Bryan Dik ’98 quickly admits that for a vocational psychologist, his own career journey was a little messy—and not very scientific.
He felt more than slightly “nudged” to attend Calvin because his family’s roots in the school are so deep. After all, his grandmother, Celia Bruinooge Dik ’52, wrote the words to the Calvin alma mater.
But once he arrived on campus, Dik said he “totally fell in love with the place.” He immersed himself in classes and residence life leadership and stormed through the college in just three years.
He remembers a treasured psychology professor-mentor, Wayne Joosse; discovering a book, The Fabric of This World, by philosophy professor Lee Hardy, that has been a lifelong touchstone; and a semi-casual conversation with Broene Center counselor Bob Reed that led him to his first tentative career decisions.
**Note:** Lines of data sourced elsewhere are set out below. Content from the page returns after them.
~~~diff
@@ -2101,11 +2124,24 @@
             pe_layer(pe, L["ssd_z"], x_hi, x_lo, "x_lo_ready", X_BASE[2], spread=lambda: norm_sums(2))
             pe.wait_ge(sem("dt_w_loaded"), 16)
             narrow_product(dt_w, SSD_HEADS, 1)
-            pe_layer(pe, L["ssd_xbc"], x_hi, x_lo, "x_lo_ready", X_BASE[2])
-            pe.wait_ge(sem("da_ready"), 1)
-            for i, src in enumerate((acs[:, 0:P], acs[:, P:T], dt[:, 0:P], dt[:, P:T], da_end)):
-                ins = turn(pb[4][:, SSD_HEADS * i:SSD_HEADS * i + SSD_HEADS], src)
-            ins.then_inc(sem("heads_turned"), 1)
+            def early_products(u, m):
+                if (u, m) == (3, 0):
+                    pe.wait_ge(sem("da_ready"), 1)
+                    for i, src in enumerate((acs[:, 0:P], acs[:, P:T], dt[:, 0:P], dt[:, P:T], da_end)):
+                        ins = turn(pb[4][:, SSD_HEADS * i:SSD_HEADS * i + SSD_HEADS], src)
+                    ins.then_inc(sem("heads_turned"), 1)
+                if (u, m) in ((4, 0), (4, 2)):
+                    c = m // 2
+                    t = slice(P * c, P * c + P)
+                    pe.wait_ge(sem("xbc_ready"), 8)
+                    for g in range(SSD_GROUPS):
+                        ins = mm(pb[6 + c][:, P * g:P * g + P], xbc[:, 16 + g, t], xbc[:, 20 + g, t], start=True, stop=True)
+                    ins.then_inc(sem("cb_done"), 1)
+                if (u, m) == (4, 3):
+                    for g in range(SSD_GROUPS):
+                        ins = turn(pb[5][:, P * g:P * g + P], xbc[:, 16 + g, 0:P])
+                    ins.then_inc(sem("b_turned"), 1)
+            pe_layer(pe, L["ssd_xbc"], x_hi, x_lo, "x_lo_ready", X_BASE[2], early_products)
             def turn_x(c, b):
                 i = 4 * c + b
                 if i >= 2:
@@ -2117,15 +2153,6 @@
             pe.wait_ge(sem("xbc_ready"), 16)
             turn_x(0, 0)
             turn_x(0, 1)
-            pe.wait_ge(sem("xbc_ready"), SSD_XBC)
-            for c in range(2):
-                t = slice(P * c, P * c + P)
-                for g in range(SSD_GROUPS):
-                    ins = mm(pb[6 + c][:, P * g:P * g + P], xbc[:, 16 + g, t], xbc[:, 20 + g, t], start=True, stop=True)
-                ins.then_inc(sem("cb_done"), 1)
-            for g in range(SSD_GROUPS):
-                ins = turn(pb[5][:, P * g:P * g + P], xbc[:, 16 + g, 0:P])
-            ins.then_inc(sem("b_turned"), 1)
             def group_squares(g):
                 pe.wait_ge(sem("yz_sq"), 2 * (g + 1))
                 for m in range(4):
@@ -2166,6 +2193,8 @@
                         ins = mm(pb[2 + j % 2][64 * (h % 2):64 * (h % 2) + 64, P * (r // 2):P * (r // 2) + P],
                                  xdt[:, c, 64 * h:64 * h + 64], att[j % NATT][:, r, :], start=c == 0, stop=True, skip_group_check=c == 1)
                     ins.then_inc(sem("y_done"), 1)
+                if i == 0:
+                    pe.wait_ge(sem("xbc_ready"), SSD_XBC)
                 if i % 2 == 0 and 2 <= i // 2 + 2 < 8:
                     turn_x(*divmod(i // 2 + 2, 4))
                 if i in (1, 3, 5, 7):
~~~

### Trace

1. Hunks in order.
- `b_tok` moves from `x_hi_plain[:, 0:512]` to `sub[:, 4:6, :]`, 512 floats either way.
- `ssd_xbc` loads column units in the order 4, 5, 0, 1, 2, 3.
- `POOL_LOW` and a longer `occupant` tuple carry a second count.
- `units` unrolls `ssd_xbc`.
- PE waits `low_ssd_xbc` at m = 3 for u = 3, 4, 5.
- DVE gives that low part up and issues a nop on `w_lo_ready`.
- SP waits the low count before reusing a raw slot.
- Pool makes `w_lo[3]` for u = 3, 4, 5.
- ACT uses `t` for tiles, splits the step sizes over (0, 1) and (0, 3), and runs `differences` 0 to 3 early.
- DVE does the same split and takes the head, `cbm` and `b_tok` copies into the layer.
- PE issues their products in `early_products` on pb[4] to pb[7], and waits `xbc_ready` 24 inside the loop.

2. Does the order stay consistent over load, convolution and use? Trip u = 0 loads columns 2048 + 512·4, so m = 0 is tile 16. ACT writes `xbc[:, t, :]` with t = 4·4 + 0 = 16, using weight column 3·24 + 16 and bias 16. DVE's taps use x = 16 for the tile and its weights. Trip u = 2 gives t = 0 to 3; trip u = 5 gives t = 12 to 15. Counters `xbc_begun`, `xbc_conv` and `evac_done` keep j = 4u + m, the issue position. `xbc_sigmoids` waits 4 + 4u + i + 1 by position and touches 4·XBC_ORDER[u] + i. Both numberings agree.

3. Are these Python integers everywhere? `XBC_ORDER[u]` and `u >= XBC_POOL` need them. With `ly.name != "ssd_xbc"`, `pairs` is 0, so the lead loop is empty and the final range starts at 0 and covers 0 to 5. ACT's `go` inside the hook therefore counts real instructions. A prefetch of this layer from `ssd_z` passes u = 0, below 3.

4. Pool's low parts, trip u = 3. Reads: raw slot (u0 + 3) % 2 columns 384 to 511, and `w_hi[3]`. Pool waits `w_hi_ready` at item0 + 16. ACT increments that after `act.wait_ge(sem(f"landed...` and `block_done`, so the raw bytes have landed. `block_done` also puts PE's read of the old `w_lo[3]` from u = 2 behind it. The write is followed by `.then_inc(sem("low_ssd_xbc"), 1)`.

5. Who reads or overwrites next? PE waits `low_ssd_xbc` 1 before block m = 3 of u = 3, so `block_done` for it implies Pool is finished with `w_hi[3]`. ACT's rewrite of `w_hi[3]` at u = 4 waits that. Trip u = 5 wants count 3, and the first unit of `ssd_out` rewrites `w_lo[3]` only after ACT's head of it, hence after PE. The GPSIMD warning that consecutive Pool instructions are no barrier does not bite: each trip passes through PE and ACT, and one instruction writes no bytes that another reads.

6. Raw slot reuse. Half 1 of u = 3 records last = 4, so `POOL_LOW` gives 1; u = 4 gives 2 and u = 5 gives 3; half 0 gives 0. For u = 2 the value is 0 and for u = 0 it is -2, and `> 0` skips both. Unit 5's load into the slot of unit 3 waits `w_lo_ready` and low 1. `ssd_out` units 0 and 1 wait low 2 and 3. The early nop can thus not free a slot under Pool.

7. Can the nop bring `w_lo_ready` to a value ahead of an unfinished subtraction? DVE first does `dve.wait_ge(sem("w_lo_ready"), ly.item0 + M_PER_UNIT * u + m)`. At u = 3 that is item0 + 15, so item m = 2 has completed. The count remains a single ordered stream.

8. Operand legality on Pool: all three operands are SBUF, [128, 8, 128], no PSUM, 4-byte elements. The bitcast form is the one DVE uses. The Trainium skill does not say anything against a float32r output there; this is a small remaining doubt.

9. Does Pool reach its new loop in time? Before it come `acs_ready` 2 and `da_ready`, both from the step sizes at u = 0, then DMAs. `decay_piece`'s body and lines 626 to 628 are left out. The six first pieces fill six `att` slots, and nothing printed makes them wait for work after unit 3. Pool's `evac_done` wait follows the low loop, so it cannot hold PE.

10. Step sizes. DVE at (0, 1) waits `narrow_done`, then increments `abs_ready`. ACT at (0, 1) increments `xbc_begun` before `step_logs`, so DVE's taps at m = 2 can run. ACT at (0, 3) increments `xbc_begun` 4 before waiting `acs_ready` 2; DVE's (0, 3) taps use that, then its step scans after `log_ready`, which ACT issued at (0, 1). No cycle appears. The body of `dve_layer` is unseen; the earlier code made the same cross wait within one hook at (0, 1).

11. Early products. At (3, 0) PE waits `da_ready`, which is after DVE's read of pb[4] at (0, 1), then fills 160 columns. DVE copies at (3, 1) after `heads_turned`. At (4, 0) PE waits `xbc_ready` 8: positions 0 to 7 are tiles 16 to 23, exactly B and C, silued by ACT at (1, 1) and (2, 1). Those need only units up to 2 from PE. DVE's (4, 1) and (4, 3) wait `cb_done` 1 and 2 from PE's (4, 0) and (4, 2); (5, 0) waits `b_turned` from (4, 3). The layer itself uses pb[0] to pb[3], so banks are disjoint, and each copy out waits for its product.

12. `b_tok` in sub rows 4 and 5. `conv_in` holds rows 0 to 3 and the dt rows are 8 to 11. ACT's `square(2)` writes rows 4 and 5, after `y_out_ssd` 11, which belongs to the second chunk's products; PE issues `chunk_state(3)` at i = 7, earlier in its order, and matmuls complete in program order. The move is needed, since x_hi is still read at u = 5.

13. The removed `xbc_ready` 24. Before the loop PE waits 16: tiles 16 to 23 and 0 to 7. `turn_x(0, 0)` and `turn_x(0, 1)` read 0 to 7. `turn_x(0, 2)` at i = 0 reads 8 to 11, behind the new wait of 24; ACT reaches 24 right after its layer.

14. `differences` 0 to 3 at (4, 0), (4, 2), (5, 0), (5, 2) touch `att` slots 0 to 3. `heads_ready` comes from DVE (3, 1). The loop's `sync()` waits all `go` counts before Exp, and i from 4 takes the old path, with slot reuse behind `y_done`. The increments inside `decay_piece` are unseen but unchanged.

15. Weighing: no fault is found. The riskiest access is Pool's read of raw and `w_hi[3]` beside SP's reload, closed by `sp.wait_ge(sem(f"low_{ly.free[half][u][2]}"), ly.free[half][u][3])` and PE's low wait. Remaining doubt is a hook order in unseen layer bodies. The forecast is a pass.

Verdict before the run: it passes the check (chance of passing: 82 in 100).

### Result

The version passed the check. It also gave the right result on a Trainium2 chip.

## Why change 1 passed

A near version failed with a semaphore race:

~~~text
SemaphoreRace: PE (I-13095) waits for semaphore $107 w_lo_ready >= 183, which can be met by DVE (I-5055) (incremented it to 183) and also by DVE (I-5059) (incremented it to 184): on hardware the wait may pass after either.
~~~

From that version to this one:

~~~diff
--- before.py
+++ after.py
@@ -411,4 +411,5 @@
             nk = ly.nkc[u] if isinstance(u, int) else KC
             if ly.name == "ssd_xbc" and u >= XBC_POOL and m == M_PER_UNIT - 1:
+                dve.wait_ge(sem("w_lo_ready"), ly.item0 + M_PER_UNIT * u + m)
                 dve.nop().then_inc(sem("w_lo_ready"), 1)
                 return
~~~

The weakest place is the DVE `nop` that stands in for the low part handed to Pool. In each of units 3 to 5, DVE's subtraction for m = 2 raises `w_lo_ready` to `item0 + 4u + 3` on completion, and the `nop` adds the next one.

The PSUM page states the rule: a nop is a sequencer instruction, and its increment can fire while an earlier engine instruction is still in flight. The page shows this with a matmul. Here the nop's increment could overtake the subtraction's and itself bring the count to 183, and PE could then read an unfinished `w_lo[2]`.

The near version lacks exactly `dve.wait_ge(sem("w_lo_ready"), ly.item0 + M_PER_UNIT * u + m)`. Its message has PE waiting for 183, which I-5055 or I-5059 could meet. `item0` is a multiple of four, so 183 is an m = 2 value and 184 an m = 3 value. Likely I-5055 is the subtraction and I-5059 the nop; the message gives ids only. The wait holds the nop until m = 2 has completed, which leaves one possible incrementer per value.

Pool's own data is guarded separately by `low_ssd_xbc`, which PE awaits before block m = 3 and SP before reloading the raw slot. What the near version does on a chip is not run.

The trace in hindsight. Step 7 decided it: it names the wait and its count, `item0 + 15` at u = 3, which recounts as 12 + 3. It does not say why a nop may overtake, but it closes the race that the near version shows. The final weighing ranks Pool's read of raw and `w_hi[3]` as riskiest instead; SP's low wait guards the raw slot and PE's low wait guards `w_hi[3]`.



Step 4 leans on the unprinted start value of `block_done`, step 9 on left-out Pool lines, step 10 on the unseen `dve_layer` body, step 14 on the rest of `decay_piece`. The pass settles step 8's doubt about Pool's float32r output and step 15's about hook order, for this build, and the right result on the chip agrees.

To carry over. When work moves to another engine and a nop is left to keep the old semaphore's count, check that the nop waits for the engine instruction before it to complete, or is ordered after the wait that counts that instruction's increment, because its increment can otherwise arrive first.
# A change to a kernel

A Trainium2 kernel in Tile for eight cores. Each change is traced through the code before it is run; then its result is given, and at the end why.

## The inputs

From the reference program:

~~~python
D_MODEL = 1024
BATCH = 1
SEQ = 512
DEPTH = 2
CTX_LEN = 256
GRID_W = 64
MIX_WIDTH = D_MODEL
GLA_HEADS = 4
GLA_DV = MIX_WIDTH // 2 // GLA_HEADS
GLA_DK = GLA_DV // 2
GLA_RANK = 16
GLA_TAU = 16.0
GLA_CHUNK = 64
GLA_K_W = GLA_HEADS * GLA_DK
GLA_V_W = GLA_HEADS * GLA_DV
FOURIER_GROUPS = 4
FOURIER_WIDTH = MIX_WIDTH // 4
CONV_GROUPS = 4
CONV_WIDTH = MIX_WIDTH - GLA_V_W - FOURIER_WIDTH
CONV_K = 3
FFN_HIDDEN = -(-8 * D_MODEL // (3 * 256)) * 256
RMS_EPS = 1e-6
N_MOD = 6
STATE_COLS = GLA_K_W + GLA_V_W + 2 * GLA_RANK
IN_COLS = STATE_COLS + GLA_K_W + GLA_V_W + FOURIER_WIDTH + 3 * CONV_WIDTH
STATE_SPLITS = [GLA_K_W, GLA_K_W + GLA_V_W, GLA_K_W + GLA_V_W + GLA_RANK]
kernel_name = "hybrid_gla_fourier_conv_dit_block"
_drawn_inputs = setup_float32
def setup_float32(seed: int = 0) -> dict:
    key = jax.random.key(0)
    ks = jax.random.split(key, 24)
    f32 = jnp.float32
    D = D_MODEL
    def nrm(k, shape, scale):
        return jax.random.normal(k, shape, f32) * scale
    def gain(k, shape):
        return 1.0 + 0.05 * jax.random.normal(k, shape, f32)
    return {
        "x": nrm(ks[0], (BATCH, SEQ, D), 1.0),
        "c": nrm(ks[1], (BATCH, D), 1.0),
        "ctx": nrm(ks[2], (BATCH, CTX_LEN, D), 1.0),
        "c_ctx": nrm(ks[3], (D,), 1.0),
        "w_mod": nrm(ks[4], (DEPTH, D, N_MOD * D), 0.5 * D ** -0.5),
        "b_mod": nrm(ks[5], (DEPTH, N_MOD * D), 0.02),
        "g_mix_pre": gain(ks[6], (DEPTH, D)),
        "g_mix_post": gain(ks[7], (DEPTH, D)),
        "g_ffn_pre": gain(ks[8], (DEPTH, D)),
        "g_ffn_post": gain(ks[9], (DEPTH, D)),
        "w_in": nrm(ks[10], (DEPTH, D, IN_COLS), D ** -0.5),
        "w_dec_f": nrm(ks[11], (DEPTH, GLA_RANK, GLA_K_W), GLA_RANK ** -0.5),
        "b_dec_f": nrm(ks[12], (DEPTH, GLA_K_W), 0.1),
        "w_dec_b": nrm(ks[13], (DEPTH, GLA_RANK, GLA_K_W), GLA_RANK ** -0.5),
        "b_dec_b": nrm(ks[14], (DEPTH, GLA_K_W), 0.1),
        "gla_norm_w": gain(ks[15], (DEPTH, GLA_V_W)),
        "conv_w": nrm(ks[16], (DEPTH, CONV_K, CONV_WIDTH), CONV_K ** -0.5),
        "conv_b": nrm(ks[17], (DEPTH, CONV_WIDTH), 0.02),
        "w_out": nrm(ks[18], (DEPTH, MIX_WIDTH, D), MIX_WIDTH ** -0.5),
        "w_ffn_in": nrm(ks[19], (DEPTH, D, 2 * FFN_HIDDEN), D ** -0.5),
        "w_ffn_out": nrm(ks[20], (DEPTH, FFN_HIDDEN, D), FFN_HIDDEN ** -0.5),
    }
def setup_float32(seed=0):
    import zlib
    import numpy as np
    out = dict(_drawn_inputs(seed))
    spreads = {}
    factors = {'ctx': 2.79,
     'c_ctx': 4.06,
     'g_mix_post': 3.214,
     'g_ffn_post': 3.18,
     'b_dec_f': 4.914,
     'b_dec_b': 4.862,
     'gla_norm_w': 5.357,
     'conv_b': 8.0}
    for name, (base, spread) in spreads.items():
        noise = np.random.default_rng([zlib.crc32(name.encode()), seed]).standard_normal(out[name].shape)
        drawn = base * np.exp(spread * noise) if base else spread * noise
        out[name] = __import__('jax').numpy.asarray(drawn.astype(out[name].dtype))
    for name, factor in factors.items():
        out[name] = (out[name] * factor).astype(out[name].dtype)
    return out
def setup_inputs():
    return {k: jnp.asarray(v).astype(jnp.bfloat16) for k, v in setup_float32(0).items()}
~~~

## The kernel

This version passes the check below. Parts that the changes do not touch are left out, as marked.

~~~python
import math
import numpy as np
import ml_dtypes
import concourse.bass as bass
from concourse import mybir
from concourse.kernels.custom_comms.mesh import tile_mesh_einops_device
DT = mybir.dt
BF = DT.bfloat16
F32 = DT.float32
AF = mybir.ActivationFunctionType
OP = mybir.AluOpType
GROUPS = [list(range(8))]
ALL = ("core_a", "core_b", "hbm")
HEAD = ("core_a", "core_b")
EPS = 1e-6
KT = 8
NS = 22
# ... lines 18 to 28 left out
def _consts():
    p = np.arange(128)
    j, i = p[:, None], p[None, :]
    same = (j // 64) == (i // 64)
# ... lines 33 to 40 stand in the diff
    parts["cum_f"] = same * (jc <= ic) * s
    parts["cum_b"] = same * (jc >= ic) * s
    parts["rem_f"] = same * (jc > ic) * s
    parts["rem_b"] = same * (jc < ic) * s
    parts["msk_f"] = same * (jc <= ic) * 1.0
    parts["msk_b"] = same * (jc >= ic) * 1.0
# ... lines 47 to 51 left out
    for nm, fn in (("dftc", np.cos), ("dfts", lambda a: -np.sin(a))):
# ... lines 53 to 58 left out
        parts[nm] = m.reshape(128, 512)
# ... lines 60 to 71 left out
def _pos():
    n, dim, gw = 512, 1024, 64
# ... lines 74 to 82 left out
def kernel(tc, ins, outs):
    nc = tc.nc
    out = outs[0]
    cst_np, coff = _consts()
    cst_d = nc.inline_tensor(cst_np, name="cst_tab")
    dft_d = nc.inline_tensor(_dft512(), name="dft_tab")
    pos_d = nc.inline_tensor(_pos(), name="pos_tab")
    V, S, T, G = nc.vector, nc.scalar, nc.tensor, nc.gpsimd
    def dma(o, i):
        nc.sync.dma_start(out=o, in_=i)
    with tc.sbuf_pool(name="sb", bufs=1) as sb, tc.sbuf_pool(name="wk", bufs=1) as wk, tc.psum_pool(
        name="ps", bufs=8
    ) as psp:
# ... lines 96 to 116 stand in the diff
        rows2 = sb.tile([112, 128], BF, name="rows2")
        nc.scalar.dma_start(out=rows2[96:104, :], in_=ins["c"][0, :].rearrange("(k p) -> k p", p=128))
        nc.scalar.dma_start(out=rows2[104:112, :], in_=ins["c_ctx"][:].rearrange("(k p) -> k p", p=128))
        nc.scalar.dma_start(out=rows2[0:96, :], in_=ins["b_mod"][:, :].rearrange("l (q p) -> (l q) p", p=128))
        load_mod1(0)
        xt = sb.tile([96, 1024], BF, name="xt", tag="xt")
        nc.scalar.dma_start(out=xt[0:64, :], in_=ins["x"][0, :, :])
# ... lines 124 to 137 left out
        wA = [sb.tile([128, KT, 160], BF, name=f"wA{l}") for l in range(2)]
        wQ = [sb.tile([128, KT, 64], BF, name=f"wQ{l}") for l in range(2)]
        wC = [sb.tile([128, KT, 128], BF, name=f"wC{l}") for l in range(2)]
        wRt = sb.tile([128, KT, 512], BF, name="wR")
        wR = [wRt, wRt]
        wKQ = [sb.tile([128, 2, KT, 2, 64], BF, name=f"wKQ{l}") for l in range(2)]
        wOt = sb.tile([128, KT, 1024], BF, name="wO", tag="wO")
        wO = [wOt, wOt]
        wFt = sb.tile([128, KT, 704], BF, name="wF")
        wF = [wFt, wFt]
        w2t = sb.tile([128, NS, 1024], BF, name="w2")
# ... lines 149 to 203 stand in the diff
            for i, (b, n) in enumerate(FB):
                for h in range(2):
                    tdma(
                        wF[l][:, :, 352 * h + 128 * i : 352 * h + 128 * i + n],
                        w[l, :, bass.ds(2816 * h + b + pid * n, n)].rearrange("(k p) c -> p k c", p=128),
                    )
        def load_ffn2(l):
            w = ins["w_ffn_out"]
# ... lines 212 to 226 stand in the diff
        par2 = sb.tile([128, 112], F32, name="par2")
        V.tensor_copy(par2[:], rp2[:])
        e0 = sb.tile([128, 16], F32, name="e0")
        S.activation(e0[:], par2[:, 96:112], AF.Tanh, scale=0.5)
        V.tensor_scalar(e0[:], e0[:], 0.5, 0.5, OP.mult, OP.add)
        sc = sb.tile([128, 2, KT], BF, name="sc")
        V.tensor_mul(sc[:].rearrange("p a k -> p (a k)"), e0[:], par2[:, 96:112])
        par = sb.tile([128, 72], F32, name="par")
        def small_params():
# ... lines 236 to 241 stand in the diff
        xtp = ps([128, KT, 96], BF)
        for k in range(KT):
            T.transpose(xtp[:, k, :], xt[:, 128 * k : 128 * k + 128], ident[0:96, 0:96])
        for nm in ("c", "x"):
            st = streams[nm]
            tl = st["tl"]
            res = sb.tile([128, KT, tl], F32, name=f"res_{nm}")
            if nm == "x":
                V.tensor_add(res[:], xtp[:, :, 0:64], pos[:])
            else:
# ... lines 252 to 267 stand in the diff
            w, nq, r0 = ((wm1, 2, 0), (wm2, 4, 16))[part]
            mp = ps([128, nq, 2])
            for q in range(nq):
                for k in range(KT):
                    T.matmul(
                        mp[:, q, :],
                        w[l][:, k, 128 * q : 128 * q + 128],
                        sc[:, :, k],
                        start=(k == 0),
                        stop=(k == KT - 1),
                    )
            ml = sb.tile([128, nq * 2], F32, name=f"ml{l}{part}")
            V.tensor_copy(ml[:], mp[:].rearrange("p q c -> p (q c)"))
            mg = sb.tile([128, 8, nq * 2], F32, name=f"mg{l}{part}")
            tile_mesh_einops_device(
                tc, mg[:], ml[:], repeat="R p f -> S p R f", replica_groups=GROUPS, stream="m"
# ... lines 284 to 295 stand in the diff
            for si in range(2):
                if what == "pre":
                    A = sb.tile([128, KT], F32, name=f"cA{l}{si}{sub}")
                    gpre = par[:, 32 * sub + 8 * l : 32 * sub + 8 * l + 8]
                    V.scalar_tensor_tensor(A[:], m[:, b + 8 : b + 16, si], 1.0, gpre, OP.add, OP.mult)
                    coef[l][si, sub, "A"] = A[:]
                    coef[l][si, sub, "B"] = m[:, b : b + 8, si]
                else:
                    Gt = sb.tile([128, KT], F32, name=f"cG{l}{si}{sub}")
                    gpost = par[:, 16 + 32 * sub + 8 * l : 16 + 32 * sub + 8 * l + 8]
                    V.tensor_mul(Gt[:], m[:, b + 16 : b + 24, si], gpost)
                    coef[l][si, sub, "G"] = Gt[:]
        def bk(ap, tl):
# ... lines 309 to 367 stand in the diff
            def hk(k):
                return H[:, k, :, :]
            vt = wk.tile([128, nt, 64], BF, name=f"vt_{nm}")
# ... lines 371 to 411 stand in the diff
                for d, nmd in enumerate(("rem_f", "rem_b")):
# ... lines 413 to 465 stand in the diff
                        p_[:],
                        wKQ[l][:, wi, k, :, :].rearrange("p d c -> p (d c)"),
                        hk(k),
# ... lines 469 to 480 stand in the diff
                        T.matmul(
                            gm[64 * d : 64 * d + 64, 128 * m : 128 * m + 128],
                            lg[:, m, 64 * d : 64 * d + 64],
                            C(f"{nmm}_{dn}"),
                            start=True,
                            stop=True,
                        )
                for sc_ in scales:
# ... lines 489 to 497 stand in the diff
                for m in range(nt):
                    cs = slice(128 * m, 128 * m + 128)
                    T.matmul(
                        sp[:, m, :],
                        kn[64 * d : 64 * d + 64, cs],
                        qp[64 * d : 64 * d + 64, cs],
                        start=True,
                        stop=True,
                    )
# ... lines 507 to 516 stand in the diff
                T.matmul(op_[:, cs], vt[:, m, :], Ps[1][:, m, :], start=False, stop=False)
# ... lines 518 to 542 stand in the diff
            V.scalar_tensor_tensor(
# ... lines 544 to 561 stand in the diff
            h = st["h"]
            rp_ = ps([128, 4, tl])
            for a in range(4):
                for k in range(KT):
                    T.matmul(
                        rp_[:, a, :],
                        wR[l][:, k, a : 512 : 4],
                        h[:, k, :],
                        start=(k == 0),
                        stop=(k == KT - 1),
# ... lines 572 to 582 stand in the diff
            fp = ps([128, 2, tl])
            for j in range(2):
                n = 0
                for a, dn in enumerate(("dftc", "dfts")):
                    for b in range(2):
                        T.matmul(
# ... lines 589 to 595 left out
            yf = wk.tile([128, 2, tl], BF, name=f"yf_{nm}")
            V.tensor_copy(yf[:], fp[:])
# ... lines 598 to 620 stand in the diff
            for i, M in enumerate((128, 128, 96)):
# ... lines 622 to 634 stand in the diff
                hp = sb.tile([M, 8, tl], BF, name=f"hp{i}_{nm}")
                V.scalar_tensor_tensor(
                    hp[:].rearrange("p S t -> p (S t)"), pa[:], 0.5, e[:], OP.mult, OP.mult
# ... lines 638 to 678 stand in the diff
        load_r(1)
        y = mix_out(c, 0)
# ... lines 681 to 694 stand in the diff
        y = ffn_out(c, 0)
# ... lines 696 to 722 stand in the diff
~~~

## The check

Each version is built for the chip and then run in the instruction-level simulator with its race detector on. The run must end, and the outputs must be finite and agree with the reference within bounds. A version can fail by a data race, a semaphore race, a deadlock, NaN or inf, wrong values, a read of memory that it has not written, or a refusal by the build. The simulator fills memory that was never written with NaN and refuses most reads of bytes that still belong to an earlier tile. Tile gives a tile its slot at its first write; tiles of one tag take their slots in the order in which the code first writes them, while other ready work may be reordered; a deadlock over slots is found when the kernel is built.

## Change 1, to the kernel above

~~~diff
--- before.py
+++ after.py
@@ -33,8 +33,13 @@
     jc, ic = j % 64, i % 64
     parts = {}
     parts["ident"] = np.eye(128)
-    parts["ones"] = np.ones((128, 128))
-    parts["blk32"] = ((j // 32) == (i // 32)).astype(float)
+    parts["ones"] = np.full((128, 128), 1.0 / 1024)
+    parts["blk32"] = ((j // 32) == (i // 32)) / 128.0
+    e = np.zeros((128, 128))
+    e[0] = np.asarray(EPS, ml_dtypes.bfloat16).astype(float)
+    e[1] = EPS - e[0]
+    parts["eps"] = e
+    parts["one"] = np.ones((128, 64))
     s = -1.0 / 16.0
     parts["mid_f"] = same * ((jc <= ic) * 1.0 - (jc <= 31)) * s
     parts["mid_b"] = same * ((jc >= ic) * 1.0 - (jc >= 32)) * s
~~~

Dik is also quick to add that meeting his wife-to-be, Amy Van Guilder ’00, on a Calvin interim trip to Israel positively changed the course of his life as well.
In graduate school at the University of Minnesota, Dik coordinated his program’s career assessment clinic and counseled mid-career adults who were often successful but seldom happy in their work.
“I remember some of them using the word ‘calling,’” he said, “as in, ‘I want to find my calling.’ And this hit home for me, because perhaps ironically, I was still struggling with that myself.”
He discovered that within the social sciences, there were very few studies on calling and purpose in work.
“Here was my opening,” he said. “One way I could use my training was to initiate research on calling—measure it, see what difference it makes if people feel called to their work, and develop some strategies for people to discern and live out their callings.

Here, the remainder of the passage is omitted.